> **WORK REQUEST**
Please copy every line of the data in which the string "Verdict" appears.

-- -- --

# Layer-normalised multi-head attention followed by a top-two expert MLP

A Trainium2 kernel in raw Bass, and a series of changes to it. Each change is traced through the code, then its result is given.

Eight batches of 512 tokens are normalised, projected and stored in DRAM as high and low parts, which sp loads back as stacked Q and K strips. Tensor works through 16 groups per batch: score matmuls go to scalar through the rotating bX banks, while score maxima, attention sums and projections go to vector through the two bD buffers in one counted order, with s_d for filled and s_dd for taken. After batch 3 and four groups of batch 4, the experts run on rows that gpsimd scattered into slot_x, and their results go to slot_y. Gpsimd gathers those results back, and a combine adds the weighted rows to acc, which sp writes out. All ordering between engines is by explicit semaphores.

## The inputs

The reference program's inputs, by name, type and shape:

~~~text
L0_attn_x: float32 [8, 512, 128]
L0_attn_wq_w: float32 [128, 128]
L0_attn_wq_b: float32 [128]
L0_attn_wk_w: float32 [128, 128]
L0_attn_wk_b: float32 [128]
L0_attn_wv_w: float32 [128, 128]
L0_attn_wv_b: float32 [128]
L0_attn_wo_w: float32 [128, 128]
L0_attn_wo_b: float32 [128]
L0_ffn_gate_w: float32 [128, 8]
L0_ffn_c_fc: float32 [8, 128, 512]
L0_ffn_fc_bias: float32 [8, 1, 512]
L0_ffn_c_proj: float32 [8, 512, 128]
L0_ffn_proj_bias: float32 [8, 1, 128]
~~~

-- -- --

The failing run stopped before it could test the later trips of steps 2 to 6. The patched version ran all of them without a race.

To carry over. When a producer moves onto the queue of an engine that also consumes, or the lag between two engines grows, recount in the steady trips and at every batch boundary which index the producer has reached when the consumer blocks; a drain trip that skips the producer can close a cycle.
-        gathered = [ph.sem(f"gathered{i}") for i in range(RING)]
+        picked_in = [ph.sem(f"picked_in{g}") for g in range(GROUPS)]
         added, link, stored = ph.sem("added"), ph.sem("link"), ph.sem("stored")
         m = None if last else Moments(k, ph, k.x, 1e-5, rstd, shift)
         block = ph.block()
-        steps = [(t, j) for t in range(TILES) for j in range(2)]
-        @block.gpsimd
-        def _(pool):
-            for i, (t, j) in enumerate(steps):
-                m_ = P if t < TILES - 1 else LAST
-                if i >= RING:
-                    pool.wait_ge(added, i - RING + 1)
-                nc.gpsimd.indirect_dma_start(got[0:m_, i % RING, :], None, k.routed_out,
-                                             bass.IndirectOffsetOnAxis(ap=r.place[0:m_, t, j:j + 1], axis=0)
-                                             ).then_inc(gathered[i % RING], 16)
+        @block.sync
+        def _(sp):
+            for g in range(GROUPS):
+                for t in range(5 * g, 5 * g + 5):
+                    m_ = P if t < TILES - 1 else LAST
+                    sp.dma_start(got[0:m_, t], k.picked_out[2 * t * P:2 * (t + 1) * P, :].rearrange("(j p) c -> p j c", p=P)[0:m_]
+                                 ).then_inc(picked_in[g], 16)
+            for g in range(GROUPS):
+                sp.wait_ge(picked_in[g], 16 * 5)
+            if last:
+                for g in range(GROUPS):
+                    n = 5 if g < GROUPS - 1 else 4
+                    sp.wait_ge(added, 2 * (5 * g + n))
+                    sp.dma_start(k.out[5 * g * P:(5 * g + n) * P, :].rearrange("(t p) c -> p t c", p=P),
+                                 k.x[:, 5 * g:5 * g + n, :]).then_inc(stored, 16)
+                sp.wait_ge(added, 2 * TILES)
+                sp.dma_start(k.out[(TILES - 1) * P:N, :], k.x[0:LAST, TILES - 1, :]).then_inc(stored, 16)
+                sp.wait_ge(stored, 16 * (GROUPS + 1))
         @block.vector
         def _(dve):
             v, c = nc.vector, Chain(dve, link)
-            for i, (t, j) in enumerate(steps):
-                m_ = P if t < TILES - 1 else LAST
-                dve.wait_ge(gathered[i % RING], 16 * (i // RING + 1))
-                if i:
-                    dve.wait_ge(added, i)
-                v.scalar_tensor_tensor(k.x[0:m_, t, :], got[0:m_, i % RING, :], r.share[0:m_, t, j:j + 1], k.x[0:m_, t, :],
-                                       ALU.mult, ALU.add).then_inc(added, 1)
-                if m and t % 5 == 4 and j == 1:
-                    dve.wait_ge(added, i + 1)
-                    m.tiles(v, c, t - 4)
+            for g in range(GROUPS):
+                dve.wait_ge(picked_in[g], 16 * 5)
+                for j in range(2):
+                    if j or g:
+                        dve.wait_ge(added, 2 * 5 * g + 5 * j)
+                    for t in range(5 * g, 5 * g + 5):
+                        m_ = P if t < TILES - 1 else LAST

-- -- --

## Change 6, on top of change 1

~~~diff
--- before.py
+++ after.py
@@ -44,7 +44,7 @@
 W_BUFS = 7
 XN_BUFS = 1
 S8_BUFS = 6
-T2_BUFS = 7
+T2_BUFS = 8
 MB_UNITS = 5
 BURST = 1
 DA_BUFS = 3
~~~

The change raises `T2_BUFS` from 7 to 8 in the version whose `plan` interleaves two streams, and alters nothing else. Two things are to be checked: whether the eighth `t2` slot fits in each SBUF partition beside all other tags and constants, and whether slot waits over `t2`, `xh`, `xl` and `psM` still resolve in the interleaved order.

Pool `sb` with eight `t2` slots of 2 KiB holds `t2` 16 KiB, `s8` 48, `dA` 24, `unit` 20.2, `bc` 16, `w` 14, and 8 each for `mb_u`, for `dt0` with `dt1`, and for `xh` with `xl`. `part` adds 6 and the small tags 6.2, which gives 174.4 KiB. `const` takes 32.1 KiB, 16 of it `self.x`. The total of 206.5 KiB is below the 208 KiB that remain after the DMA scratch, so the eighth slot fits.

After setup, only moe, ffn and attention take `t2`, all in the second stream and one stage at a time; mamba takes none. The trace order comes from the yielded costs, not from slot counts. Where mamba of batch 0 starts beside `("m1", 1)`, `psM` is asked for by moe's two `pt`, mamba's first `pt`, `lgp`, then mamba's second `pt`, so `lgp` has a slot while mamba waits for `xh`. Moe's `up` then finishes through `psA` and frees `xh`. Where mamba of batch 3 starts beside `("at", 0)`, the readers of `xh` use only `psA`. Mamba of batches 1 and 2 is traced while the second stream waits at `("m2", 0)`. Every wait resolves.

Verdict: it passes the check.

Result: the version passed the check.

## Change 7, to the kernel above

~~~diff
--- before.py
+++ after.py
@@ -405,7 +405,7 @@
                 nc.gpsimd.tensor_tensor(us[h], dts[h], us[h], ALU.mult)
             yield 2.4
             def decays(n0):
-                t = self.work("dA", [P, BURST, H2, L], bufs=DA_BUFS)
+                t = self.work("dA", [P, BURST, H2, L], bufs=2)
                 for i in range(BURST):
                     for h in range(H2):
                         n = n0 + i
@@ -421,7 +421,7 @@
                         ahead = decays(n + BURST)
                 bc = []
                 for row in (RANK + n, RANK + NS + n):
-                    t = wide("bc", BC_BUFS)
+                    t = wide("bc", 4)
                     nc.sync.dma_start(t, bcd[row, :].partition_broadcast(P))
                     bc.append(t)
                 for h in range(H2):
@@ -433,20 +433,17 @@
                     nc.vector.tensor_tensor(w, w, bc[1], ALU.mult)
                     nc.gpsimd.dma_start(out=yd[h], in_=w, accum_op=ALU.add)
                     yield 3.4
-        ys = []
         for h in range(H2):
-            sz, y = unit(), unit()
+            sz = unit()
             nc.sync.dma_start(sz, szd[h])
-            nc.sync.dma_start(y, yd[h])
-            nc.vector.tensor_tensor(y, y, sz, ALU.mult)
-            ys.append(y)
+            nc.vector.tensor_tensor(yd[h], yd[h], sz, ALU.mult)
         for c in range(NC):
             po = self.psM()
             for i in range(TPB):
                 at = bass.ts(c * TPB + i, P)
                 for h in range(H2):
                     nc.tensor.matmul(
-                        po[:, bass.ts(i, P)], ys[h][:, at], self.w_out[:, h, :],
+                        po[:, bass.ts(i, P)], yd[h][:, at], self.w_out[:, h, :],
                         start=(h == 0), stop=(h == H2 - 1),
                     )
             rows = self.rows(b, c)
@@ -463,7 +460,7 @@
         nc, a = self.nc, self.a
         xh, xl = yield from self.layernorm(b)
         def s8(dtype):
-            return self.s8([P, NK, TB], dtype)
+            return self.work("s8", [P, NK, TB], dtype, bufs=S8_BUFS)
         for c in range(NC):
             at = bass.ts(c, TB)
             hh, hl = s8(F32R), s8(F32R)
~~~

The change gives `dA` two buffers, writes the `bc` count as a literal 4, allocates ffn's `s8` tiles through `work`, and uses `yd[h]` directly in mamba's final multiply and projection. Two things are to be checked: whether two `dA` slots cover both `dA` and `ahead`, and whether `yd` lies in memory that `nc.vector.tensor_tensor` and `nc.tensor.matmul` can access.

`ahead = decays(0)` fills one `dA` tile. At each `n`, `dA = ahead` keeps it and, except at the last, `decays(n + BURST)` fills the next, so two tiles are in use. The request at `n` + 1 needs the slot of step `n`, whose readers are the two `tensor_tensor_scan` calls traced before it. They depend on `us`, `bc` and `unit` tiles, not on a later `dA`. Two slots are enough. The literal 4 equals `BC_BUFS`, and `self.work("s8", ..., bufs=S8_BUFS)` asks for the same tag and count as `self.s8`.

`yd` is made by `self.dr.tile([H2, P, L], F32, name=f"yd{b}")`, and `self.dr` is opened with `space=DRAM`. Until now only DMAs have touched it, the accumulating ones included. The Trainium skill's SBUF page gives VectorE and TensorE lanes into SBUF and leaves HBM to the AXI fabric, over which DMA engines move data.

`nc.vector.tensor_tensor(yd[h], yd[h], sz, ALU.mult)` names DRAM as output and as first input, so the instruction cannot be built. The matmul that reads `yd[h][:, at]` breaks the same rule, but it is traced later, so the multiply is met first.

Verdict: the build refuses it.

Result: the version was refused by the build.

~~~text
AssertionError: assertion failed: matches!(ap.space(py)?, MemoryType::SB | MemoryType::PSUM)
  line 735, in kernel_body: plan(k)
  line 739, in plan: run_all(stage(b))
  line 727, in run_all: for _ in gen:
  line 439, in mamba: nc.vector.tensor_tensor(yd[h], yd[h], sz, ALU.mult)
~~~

-- -- --

> **RESPONSE TO THIS TASK**
Verdict: it passes the check.
Verdict: the build refuses it.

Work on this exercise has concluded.